The limitations identified in this study, particularly under low-light conditions and with complex behavioral sequences, point the way for future research. To overcome these constraints, subsequent work will focus on three main directions. First, building on the real-time capability of our lightweight framework, we will expand the range of detectable behaviors to cover more welfare indicators. Second, and most importantly, the performance drop in low light strongly supports the integration of infrared imaging. This will help create a detection module that works regardless of lighting, directly addressing a key weakness found in our experiments. Finally, to go beyond static posture recognition, we plan to incorporate Transformer-based models to analyze behavioral sequences over time, such as feeding and excretion. This step from single-frame detection to sequence analysis is essential for progressing to predictive anomaly detection and smarter management systems.
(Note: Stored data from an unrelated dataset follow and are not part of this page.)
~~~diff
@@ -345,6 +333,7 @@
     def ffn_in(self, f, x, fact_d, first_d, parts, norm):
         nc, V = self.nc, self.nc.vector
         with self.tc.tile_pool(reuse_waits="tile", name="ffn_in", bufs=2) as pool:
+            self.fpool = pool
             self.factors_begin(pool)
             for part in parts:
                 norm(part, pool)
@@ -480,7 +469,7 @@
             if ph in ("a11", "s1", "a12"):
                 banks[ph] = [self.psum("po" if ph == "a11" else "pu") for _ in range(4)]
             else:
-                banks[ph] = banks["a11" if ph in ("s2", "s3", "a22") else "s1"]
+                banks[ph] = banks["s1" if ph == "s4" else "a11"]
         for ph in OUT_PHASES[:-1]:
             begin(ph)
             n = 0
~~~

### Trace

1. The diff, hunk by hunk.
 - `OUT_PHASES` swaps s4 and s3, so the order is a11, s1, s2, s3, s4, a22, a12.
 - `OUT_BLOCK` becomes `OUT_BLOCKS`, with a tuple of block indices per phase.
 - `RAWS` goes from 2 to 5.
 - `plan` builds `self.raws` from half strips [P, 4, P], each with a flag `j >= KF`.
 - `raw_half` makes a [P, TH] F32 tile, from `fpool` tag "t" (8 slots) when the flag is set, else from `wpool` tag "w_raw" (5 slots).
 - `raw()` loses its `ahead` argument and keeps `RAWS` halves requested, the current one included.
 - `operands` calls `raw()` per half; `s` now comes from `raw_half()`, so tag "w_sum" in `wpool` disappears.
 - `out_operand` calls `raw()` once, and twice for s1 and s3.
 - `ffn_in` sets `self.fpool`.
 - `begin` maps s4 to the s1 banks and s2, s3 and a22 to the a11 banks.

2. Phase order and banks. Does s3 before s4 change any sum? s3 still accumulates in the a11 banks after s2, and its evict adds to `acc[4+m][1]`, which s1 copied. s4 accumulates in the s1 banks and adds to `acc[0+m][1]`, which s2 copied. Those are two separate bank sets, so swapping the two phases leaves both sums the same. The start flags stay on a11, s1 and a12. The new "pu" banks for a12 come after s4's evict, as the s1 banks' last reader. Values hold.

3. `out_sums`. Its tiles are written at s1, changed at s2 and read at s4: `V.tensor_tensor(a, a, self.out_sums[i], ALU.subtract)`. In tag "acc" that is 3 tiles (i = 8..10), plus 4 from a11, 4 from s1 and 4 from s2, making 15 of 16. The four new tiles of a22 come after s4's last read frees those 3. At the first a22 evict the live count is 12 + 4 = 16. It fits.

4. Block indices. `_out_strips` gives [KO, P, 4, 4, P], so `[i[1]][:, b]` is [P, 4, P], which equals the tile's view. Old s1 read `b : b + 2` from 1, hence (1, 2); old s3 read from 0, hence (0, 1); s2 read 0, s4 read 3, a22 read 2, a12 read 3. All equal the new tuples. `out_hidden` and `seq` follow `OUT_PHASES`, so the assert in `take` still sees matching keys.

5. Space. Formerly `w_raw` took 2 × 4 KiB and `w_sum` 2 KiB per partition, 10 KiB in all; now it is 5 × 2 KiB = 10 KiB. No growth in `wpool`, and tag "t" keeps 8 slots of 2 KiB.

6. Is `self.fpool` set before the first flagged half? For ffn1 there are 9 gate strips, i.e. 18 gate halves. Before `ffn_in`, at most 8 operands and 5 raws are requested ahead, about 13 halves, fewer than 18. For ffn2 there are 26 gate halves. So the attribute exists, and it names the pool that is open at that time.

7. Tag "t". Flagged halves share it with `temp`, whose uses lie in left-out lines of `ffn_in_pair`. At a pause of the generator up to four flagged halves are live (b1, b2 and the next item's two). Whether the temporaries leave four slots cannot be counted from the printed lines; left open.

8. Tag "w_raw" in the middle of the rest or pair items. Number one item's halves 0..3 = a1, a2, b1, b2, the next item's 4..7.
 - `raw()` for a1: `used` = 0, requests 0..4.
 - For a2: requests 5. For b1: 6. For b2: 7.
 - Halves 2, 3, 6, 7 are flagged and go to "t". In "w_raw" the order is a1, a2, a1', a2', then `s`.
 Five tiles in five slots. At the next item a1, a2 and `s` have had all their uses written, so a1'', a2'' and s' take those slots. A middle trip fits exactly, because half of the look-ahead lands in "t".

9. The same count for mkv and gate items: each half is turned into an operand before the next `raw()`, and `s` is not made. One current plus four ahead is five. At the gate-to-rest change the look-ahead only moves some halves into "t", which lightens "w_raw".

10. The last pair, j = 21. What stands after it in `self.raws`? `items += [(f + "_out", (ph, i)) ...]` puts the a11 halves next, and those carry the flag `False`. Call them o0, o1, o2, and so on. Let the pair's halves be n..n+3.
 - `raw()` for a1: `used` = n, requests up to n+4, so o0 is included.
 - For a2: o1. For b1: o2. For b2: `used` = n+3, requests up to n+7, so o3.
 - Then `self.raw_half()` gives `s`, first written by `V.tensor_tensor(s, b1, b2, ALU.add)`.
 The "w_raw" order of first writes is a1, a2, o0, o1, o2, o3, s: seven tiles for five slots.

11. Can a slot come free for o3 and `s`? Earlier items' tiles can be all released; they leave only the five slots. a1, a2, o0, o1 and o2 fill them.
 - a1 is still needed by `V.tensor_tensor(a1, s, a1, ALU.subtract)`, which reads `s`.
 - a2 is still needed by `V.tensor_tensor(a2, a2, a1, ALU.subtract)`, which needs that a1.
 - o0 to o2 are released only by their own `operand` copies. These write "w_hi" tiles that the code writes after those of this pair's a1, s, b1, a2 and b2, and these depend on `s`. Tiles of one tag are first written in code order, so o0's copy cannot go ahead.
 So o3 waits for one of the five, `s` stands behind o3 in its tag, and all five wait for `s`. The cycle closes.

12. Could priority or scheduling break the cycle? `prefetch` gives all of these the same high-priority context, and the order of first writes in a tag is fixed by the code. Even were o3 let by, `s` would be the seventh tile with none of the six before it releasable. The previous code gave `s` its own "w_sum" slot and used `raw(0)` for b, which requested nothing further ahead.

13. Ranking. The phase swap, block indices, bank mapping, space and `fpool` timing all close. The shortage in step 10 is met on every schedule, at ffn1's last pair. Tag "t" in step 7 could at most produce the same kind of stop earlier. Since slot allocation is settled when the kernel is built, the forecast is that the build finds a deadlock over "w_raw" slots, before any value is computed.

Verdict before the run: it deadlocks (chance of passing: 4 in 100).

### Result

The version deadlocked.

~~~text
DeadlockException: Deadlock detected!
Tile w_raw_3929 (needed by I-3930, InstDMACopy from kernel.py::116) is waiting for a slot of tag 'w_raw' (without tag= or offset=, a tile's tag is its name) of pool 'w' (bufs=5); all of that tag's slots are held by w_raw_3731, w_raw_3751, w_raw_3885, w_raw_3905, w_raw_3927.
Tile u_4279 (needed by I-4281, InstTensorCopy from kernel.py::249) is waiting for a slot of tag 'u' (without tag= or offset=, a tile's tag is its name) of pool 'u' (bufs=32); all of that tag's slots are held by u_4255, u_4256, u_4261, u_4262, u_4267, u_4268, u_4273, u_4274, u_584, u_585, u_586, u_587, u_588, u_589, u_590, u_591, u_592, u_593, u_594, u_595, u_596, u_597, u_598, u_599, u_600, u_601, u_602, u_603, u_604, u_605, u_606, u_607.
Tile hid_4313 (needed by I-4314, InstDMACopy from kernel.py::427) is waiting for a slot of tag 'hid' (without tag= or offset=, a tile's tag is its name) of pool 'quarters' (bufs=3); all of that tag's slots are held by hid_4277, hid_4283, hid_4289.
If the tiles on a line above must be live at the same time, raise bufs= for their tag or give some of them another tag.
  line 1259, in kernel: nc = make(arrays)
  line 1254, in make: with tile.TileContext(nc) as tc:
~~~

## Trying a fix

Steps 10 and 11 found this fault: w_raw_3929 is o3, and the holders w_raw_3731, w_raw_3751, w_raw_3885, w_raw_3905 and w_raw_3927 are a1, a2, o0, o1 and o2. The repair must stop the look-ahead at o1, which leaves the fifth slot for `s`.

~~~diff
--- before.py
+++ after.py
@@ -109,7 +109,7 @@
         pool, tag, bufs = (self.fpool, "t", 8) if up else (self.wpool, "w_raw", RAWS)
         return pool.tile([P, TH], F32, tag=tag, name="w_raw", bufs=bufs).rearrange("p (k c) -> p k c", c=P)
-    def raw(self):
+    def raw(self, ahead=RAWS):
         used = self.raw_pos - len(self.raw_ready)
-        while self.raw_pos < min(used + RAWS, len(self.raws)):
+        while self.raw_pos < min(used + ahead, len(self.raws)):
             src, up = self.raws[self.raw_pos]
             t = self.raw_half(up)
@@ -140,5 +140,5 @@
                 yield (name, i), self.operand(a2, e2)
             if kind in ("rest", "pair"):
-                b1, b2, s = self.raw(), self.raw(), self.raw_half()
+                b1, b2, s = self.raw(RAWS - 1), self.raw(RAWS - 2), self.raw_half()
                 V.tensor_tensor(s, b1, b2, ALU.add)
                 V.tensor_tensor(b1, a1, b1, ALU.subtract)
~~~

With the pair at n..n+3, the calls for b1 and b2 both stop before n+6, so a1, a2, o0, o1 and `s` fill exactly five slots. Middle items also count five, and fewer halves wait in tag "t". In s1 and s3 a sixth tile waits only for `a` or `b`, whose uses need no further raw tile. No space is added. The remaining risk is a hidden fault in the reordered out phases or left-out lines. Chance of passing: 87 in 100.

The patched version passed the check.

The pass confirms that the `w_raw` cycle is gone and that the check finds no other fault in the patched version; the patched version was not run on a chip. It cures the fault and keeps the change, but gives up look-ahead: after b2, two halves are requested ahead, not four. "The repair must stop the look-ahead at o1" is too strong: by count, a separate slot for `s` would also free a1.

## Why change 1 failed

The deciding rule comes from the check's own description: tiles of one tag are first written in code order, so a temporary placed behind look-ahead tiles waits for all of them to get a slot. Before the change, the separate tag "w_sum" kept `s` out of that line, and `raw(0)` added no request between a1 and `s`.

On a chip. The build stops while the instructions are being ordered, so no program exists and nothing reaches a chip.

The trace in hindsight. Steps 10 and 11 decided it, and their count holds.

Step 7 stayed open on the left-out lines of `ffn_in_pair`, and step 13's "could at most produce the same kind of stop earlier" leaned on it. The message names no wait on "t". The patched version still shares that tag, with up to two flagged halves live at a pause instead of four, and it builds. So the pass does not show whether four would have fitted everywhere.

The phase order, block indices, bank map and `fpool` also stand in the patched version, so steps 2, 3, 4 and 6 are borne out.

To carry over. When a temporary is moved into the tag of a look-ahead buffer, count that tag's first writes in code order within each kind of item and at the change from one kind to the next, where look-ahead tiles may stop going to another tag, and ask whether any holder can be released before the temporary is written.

Our model can accurately identify pig postures such as standing and lying, making automated behavior monitoring more practical. For example, it reliably detects standing behavior with 94.9% accuracy, which can help managers identify health issues early and intervene promptly. If a pig’s standing pattern changes, the system can alert managers to potential problems such as lameness. The model also distinguishes between lateral and prone lying postures, providing an objective way to assess animal comfort and welfare. Although full integration with veterinary knowledge for computer-aided diagnosis remains a future goal, our model offers a robust tool for collecting high-quality, long-term behavioral data. This data is essential for linking specific behavioral changes to diseases. Overall, this study not only provides an effective recognition model but also supports the transition toward data-driven management strategies that can improve both animal welfare and farm profitability.